双11というストレステストで3年先の課題を洗い出す

 中国EC界最大のビッグイベントは、毎年11月11日に開催される「双11(ダブルイレブン)」セールだろう。日本では「独身の日」セールとして報道されることもある。アリババグループのEC「淘宝(タオバオ)」「天猫(Tモール)」をはじめ、多くのECサイトが同日に特売を開催。1日の注文量は毎年、記録を大きく塗り替えている。
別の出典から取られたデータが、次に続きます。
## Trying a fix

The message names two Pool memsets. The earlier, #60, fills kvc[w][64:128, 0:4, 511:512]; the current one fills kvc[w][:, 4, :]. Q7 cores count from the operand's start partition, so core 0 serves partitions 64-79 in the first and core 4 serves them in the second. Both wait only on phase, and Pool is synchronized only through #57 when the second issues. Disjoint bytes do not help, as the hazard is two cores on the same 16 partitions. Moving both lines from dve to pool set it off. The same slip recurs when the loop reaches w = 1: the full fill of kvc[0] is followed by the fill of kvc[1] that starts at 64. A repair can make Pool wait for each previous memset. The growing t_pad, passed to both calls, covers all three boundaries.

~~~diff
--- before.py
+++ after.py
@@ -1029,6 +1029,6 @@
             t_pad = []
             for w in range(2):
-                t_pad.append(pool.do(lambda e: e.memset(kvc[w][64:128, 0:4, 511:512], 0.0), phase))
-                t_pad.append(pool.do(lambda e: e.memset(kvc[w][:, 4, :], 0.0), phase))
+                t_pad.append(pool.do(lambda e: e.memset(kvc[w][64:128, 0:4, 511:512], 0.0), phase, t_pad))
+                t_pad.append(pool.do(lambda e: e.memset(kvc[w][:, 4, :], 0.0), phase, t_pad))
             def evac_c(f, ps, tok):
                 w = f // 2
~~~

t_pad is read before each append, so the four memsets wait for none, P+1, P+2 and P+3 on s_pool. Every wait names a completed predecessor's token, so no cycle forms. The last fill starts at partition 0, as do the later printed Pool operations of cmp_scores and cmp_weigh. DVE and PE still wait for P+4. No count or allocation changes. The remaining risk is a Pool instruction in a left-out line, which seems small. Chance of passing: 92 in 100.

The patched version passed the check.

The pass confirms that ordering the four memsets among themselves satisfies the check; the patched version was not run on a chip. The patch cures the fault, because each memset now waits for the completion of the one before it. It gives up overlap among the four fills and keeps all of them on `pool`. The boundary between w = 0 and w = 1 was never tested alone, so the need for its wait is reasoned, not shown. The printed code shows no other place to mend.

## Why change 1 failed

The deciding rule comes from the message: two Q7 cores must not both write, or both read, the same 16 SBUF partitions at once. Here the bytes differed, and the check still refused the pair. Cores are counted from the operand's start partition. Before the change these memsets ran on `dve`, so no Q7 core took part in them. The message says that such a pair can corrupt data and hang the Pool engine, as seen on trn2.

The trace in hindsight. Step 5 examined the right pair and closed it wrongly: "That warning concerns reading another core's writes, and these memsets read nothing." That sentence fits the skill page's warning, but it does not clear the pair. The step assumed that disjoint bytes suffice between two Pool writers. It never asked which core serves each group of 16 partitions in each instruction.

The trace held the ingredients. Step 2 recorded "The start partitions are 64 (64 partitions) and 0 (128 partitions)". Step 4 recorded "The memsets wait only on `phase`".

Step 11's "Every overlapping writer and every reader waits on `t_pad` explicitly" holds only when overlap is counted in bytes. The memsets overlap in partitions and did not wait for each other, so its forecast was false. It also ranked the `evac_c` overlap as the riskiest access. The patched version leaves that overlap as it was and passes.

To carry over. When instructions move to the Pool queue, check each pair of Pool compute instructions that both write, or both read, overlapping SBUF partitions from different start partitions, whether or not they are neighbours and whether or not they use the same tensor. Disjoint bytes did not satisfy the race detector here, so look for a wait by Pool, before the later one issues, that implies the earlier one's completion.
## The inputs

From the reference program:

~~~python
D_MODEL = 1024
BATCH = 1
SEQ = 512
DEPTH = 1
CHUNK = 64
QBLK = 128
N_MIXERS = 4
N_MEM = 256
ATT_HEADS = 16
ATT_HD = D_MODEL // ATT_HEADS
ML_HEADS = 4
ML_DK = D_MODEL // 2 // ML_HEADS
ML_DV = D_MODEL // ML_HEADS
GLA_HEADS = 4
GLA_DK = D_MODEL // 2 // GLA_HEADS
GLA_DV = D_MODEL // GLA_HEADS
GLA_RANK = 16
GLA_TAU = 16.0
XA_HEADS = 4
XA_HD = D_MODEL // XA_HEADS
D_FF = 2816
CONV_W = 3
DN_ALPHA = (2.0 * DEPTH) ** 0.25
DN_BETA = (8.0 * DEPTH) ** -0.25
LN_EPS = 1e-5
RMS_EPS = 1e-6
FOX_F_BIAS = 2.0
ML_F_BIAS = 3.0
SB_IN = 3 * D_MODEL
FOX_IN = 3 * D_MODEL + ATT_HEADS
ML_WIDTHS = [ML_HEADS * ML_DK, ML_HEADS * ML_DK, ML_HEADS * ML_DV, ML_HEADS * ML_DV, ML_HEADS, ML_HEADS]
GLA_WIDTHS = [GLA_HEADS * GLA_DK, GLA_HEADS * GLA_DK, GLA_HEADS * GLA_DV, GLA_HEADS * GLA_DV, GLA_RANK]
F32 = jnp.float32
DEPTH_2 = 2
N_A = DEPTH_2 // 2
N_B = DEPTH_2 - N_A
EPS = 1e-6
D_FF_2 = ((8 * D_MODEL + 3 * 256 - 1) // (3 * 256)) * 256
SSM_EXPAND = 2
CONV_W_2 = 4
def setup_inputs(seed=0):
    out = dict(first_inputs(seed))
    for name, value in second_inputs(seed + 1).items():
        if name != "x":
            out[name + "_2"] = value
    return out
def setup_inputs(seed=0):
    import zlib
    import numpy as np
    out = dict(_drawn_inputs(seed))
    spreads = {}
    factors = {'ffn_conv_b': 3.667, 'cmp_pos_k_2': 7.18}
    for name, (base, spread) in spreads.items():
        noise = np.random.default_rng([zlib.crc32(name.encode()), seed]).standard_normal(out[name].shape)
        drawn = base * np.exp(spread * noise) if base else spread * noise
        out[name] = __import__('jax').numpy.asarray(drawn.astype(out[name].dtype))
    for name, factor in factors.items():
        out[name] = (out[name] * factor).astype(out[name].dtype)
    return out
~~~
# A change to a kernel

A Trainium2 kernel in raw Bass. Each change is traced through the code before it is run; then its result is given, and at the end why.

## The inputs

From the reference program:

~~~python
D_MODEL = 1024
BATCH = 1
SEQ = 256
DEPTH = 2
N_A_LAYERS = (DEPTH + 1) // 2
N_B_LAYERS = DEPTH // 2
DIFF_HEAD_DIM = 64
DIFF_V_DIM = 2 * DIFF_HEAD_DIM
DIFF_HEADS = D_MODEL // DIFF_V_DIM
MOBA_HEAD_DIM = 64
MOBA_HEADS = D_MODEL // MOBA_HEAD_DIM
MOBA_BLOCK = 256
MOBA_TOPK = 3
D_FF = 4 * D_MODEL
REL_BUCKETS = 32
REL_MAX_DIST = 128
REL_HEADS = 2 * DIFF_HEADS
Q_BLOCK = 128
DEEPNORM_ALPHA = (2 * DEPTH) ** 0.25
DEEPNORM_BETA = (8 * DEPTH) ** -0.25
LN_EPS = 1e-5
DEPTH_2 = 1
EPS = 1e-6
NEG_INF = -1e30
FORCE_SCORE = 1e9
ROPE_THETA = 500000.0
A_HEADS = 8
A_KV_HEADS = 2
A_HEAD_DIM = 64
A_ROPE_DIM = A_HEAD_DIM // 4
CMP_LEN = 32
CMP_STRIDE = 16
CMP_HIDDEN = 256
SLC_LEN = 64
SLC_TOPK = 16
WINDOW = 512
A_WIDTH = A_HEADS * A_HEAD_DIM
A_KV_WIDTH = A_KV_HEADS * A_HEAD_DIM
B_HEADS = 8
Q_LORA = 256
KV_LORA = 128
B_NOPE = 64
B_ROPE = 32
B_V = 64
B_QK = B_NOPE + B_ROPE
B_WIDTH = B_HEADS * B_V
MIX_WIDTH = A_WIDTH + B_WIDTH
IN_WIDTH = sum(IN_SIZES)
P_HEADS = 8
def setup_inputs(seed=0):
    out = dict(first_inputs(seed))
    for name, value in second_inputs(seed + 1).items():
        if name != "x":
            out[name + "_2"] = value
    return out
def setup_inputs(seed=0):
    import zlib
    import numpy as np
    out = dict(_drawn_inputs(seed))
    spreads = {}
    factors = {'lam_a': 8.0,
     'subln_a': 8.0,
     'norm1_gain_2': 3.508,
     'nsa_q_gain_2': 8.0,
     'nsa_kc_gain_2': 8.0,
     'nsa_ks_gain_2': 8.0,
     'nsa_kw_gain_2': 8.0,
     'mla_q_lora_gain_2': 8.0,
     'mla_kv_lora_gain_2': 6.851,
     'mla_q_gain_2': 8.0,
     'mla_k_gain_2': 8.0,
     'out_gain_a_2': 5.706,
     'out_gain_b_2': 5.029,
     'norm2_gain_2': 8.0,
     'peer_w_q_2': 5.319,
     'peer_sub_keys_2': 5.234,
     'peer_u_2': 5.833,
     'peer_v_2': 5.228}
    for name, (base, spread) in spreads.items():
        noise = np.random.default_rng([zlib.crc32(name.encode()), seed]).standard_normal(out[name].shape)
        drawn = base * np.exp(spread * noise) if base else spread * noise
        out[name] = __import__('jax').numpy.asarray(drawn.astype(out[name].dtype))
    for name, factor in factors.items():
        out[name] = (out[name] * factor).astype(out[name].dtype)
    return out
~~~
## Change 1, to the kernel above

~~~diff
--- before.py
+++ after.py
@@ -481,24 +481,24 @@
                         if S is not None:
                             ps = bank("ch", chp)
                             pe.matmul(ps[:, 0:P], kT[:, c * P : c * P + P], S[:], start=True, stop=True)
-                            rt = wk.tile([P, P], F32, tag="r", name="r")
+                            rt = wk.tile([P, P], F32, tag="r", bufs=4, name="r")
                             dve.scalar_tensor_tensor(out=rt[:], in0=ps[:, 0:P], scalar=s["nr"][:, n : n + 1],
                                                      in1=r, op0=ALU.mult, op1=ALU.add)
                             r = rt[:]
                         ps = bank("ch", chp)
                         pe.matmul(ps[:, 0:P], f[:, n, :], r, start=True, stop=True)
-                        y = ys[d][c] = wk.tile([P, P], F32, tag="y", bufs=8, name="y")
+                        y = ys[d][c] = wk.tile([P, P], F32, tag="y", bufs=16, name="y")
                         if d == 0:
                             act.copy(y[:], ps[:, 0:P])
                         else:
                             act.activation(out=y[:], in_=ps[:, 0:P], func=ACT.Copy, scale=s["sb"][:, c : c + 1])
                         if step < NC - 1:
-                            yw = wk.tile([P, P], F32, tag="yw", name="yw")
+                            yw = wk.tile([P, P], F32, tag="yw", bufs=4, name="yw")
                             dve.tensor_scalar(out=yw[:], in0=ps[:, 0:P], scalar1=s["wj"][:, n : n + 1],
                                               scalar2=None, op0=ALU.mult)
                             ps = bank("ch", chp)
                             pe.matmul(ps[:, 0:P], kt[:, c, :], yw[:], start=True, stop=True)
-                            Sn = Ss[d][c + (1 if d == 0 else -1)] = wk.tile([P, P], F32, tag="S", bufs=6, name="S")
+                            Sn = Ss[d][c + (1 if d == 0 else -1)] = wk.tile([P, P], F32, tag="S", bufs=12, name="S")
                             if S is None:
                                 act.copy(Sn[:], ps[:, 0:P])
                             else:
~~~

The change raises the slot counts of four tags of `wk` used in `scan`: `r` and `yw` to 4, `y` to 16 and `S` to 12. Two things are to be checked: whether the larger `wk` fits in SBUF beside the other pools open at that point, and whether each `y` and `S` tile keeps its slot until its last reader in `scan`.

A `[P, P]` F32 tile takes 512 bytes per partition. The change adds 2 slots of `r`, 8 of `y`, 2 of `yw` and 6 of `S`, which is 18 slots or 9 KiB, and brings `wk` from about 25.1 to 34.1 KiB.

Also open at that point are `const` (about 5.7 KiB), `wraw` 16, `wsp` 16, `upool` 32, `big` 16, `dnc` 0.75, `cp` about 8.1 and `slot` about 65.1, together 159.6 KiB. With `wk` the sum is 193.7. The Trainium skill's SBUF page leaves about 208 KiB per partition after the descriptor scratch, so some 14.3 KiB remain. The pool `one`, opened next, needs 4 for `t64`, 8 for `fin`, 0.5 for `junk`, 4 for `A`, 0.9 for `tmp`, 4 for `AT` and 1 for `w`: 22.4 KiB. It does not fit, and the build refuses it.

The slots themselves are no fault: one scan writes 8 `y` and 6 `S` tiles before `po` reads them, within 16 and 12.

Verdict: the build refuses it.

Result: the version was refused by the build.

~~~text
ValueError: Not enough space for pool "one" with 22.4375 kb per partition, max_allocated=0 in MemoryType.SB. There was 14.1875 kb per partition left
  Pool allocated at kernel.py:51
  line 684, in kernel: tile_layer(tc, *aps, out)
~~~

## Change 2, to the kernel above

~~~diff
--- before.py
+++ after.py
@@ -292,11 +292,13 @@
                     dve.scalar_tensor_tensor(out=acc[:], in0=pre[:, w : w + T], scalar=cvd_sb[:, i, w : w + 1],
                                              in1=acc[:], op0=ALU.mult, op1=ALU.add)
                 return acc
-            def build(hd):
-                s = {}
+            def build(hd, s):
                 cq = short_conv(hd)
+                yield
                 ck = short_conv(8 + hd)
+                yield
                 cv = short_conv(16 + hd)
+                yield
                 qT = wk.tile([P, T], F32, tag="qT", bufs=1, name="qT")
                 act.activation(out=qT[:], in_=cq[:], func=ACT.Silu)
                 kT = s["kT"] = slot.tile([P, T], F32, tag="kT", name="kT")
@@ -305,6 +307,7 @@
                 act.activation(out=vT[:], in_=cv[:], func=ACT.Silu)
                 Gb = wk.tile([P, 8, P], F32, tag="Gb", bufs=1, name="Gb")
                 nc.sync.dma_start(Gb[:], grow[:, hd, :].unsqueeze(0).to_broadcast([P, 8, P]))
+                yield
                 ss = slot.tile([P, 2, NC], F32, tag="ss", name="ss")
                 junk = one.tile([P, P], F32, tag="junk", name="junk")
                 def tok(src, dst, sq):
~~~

 筆者もこの2年、中国で双11のセールに参加した。配達が大混乱すると噂されていたが、注文した10件以上の注文は翌日から届き始め、一番遅かった商品も4日後には届いた。誤配などのトラブルもなく拍子抜けだった。

 この双11について、アリババでは「3年後の日常負荷をテストできるストレステストの日」であると位置付け、システムの開発のマイルストーンにしていると説明している。筆者はたまたま問題なくすべての注文をスムーズに受け取れたが、やはりこれだけの規模のセールではシステムや物流のトラブルも一定数発生してしまう。双11の期間に発生した問題を洗い出してシステムの改善計画に盛り込むことにより、数年後の日常負荷で起き得る諸問題への対応を講じることができる。こうしたストレステストを基に構築された改善点をいくつか取り上げてみよう。

双11で注文した商品が留め置かれている街区内のコンビニ。届いた小包は写真右奥に見える棚に入りきらず、店の外に高く積み上がっている(著者撮影)
双11で注文した商品が留め置かれている街区内のコンビニ。届いた小包は写真右奥に見える棚に入りきらず、店の外に高く積み上がっている(著者撮影)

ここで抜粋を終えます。